The response must contain every line below in which "split" appears.

** Opening Supplied entries block **

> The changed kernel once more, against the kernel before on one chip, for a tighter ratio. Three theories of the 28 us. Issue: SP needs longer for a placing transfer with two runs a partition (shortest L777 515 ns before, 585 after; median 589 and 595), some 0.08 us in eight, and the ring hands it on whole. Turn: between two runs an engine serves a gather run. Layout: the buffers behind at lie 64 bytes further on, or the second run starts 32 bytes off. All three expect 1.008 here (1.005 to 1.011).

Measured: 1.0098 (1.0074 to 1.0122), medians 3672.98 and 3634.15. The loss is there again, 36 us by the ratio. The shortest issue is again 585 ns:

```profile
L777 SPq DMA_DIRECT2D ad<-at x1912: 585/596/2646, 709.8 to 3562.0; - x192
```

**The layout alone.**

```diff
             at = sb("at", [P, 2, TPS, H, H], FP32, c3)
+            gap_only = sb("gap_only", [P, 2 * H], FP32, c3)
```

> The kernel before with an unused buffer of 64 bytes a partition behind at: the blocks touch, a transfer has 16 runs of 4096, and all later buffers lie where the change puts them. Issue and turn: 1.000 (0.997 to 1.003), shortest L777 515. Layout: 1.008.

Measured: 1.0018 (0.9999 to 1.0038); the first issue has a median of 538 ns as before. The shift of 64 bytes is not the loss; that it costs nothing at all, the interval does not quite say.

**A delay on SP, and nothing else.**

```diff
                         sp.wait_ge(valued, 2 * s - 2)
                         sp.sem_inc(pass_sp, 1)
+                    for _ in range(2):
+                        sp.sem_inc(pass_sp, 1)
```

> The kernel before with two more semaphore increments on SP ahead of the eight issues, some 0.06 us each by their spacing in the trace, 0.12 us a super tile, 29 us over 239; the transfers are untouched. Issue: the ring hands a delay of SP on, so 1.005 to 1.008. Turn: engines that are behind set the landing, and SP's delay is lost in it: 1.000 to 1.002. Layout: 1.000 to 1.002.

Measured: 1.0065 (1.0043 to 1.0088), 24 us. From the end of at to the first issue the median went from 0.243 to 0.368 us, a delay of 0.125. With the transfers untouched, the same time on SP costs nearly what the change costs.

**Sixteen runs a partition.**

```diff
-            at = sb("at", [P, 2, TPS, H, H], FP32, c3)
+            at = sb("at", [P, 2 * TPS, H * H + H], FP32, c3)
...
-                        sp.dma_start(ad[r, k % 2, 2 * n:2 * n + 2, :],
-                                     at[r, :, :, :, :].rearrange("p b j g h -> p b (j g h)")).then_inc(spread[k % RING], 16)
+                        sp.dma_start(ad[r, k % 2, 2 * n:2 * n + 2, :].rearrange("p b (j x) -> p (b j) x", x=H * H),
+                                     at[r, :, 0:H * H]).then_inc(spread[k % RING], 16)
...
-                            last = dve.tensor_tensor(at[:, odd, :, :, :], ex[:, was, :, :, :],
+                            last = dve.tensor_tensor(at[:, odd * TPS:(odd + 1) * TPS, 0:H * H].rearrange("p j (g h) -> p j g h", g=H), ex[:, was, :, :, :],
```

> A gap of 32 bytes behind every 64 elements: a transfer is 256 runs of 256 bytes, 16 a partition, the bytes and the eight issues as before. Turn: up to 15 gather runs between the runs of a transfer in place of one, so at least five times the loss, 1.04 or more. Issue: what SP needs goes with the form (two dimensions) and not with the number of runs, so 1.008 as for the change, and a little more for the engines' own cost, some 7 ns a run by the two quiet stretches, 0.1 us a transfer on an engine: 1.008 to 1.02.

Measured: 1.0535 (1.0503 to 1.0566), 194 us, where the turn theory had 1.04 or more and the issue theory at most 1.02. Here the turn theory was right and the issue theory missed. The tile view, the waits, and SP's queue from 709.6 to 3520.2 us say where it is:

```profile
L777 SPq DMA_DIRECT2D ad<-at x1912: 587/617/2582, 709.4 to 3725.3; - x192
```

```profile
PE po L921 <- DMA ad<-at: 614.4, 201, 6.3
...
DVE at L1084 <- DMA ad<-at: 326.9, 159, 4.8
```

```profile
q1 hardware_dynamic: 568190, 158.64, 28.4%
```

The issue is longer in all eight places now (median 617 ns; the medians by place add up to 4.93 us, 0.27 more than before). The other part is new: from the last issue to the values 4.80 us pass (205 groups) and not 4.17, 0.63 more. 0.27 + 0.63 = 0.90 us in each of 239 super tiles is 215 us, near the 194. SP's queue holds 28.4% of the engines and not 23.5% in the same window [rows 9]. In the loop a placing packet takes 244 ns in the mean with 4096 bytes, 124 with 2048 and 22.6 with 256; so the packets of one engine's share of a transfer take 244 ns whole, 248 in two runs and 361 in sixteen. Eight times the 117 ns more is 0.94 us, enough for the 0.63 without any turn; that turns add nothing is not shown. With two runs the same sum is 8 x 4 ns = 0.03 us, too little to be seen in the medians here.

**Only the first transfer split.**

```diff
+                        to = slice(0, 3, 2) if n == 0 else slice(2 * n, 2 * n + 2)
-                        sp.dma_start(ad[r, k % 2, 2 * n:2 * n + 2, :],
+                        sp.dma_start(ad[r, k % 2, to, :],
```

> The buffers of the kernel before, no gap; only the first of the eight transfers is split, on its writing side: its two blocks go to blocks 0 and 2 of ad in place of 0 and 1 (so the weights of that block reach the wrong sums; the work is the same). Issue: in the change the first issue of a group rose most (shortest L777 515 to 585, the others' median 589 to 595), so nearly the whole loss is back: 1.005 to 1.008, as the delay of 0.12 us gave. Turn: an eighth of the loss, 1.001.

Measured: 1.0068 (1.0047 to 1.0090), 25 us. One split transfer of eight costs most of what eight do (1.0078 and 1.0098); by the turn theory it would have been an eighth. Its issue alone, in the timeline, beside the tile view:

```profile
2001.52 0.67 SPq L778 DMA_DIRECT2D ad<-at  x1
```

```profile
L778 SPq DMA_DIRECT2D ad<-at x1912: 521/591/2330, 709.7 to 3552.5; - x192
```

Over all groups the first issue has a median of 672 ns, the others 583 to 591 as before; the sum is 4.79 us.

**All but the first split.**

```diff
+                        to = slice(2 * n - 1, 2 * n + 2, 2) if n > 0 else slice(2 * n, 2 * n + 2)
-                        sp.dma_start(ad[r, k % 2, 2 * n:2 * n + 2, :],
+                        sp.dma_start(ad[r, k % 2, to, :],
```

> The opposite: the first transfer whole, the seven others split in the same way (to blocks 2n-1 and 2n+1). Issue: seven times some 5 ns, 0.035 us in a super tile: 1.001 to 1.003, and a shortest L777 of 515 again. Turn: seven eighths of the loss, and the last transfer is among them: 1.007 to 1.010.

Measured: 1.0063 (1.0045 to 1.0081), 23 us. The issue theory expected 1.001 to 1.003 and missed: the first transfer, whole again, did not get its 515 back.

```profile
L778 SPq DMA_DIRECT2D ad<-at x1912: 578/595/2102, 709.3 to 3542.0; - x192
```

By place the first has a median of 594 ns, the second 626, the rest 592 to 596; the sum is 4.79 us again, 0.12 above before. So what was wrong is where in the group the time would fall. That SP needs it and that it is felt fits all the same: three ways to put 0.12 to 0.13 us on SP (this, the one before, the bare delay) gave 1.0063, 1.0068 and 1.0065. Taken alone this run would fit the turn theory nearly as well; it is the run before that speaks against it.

** Closing Supplied entries block **

Response to the task »
**Only the first transfer split.**
> The buffers of the kernel before, no gap; only the first of the eight transfers is split, on its writing side: its two blocks go to blocks 0 and 2 of ad in place of 0 and 1 (so the weights of that block reach the wrong sums; the work is the same). Issue: in the change the first issue of a group rose most (shortest L777 515 to 585, the others' median 589 to 595), so nearly the whole loss is back: 1.005 to 1.008, as the delay of 0.12 us gave. Turn: an eighth of the loss, 1.001.
Measured: 1.0068 (1.0047 to 1.0090), 25 us. One split transfer of eight costs most of what eight do (1.0078 and 1.0098); by the turn theory it would have been an eighth. Its issue alone, in the timeline, beside the tile view:
**All but the first split.**
> The opposite: the first transfer whole, the seven others split in the same way (to blocks 2n-1 and 2n+1). Issue: seven times some 5 ns, 0.035 us in a super tile: 1.001 to 1.003, and a shortest L777 of 515 again. Turn: seven eighths of the loss, and the last transfer is among them: 1.007 to 1.010.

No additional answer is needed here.